Your objective: A single number is required: how many lines below include the string "transpose".

Dataset content:
★ ★ ★ ★ ★ ★ ★
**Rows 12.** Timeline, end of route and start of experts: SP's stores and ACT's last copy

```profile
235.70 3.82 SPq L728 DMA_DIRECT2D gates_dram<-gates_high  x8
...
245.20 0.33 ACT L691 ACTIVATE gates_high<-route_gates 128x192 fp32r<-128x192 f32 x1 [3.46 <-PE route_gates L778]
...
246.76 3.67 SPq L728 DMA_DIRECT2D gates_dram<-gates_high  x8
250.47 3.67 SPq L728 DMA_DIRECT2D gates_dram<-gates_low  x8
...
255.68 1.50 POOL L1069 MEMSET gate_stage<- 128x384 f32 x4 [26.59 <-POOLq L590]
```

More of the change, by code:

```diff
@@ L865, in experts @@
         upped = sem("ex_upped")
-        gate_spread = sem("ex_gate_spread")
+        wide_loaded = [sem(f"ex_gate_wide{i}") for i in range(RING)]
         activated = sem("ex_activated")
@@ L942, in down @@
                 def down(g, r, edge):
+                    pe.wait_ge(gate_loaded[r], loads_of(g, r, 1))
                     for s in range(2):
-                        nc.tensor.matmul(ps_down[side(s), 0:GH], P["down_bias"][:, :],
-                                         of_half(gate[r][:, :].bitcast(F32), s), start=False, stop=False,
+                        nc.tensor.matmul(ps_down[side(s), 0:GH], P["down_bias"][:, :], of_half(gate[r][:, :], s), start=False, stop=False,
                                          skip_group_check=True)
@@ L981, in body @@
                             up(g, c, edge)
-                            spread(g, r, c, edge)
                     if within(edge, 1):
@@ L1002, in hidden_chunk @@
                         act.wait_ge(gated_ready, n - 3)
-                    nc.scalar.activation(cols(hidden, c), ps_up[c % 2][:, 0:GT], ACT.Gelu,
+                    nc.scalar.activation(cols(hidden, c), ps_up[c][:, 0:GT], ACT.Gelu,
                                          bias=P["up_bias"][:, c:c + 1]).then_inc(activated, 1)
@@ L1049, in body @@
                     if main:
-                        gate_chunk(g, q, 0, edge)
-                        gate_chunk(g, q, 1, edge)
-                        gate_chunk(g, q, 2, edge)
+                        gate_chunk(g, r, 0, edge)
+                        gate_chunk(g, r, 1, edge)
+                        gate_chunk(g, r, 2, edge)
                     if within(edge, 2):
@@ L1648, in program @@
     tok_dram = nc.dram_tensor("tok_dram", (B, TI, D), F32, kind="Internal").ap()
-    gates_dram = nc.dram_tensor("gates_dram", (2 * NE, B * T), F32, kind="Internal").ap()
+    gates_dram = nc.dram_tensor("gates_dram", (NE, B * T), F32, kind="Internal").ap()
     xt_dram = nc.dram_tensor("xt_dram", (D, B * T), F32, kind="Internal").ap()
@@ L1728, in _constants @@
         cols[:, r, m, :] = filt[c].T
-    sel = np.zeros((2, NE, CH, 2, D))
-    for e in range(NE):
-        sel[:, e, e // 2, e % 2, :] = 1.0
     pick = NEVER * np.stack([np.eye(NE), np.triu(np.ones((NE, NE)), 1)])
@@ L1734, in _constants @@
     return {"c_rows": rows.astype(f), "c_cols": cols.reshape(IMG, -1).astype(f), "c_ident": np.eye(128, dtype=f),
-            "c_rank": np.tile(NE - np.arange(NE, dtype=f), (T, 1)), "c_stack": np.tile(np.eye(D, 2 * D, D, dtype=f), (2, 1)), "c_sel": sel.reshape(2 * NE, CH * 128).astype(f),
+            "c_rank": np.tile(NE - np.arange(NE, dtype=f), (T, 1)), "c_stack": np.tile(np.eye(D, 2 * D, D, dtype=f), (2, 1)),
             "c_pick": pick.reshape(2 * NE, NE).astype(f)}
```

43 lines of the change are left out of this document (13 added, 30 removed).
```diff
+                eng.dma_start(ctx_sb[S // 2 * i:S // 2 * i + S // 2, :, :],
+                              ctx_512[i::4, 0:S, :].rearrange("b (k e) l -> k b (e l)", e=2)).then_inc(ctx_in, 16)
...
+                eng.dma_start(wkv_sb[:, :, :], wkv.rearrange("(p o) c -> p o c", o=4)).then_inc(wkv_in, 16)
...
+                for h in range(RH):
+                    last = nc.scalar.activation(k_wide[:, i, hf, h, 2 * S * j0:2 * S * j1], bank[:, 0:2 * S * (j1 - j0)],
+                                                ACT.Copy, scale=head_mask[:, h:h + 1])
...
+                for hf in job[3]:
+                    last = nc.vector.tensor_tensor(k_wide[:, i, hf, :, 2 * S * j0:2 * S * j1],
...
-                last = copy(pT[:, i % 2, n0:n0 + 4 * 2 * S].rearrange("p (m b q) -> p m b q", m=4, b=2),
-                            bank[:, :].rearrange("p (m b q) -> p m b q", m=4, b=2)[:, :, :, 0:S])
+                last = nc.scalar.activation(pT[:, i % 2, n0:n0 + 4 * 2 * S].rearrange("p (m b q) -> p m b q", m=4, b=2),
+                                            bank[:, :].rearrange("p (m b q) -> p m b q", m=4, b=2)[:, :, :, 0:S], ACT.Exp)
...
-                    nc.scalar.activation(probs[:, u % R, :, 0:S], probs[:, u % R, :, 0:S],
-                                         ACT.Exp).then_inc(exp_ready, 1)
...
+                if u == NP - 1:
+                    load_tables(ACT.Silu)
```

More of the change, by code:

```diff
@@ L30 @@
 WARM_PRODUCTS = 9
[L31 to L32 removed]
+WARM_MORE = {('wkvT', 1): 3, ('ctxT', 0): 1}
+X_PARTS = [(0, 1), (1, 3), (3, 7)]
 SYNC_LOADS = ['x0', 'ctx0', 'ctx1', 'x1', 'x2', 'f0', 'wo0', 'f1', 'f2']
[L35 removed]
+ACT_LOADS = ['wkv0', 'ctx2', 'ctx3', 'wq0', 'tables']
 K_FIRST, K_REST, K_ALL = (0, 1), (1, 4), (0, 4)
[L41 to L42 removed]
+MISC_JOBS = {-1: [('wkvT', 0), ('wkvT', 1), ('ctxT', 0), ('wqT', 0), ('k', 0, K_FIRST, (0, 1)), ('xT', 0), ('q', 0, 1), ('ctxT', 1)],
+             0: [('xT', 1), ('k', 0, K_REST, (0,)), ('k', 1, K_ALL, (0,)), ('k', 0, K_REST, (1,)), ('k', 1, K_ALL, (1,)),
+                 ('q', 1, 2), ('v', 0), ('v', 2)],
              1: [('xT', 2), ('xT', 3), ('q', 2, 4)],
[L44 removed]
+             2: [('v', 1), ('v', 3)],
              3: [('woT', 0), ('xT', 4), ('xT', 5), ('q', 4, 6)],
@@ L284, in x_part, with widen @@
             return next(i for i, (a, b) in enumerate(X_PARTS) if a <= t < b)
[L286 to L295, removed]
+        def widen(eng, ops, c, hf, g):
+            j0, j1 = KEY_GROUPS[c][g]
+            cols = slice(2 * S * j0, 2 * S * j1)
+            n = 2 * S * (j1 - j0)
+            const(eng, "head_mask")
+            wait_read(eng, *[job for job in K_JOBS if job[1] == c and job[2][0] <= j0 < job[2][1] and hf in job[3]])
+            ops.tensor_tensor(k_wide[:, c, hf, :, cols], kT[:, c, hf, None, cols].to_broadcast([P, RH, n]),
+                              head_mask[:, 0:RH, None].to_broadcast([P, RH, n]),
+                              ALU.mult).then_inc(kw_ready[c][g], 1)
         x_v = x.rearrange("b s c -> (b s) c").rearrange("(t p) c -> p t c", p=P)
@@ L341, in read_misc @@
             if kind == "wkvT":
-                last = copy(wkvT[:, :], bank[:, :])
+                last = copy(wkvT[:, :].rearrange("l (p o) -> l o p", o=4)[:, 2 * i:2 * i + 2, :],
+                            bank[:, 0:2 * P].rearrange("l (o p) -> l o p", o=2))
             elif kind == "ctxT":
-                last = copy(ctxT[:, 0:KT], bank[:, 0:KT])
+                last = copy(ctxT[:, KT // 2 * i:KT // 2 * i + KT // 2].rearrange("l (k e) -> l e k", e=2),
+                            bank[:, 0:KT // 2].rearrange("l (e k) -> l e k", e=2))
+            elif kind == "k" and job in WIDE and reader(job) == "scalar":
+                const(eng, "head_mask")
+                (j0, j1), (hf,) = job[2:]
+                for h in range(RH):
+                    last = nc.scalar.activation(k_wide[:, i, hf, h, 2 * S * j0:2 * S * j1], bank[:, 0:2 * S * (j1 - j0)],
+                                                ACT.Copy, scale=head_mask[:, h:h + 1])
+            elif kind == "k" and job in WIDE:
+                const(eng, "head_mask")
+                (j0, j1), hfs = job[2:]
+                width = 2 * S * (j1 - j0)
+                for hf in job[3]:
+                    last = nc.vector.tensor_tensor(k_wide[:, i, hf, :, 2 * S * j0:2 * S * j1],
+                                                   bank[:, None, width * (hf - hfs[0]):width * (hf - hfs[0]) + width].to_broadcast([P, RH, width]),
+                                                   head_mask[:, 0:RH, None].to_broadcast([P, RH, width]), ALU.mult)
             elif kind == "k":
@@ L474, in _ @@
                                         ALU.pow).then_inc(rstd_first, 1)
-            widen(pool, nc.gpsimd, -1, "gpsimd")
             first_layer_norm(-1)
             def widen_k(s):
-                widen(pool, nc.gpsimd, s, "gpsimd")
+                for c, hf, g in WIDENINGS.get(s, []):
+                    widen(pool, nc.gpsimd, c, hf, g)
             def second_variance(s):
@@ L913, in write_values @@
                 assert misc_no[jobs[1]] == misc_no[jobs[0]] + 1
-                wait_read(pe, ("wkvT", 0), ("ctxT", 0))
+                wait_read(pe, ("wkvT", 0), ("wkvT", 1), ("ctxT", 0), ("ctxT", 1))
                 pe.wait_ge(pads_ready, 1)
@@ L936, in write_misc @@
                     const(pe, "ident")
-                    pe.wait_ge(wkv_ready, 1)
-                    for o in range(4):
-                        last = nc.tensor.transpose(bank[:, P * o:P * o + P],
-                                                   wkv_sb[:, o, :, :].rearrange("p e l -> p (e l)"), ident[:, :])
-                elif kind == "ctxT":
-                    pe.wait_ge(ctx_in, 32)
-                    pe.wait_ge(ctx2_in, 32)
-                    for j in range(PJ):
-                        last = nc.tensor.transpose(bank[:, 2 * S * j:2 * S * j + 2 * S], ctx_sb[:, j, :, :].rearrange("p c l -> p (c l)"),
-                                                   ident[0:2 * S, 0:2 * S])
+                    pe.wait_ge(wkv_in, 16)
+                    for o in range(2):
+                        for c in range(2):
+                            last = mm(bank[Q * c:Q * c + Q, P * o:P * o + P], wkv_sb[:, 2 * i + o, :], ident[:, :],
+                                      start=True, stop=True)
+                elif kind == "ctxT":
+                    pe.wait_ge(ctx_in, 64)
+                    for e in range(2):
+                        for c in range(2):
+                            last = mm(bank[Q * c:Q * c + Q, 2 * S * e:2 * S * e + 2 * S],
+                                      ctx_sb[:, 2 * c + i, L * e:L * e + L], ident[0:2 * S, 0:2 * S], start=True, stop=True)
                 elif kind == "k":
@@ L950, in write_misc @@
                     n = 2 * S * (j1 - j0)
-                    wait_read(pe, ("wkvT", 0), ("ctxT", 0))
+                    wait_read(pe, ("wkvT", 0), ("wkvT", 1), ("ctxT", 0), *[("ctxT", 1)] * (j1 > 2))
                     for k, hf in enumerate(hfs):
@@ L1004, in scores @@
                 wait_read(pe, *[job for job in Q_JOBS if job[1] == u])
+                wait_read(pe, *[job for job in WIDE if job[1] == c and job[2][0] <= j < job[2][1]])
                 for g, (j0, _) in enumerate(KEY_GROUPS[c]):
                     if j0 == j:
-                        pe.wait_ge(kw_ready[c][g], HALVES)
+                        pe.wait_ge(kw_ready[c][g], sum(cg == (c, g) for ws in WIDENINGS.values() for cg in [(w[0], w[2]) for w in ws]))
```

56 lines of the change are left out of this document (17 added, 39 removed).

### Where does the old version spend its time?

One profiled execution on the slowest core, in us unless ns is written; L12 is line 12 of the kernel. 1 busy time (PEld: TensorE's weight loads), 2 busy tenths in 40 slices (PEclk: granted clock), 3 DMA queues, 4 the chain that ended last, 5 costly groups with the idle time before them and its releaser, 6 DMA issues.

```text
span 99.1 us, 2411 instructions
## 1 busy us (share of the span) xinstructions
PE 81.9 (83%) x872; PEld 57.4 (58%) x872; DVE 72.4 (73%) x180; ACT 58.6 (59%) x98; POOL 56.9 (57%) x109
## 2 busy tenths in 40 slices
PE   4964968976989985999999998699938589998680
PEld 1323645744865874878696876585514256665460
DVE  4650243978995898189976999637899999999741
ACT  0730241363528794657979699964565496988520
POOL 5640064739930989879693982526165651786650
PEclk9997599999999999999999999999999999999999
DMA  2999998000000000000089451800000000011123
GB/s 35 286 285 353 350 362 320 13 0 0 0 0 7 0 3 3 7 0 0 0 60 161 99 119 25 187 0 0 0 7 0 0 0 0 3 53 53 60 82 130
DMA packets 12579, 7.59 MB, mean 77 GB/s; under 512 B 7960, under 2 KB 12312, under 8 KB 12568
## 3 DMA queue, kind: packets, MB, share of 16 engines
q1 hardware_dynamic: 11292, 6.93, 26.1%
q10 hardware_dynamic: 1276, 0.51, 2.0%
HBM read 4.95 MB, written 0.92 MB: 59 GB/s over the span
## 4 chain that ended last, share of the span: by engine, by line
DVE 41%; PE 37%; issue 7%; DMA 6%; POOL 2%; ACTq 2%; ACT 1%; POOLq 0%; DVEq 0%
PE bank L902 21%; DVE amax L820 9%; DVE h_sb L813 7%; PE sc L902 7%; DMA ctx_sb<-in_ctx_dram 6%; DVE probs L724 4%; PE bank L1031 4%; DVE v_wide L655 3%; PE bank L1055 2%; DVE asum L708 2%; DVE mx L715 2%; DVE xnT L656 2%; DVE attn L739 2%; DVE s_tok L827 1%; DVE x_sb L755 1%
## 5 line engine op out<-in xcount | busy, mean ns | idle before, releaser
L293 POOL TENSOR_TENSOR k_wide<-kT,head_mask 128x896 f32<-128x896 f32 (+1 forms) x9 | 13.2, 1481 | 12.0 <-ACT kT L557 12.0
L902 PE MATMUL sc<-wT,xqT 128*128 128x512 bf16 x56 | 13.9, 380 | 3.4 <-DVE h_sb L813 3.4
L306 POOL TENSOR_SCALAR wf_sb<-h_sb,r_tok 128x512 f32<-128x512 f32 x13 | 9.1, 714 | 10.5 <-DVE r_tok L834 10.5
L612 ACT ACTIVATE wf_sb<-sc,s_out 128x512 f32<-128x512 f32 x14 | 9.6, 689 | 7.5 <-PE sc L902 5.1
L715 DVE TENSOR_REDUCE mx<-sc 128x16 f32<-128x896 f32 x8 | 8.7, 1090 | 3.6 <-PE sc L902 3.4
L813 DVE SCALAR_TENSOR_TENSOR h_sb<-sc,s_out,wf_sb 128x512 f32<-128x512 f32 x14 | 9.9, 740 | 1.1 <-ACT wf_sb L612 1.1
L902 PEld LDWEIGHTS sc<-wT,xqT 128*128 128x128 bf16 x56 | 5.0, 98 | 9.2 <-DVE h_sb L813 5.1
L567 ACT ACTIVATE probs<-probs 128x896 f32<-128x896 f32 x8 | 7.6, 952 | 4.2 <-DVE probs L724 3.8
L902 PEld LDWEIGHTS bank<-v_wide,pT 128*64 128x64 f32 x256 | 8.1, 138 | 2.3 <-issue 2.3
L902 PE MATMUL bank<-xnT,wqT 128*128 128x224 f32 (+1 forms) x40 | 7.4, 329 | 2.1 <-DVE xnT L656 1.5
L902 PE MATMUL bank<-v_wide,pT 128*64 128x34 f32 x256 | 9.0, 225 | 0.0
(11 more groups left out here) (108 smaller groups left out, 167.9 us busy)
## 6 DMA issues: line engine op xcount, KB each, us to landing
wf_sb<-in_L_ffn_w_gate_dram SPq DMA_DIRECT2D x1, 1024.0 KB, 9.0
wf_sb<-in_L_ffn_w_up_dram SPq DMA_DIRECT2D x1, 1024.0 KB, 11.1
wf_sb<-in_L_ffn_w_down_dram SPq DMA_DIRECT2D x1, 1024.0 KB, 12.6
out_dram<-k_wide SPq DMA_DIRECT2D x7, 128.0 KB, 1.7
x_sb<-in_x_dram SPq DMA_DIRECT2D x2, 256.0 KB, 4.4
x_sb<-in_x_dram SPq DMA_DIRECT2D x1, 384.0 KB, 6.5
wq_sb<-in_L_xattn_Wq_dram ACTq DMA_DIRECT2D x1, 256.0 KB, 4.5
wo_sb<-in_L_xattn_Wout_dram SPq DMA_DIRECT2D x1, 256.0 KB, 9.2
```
★ ★ ★ ★ ★ ★ ★
Completed exercise: 2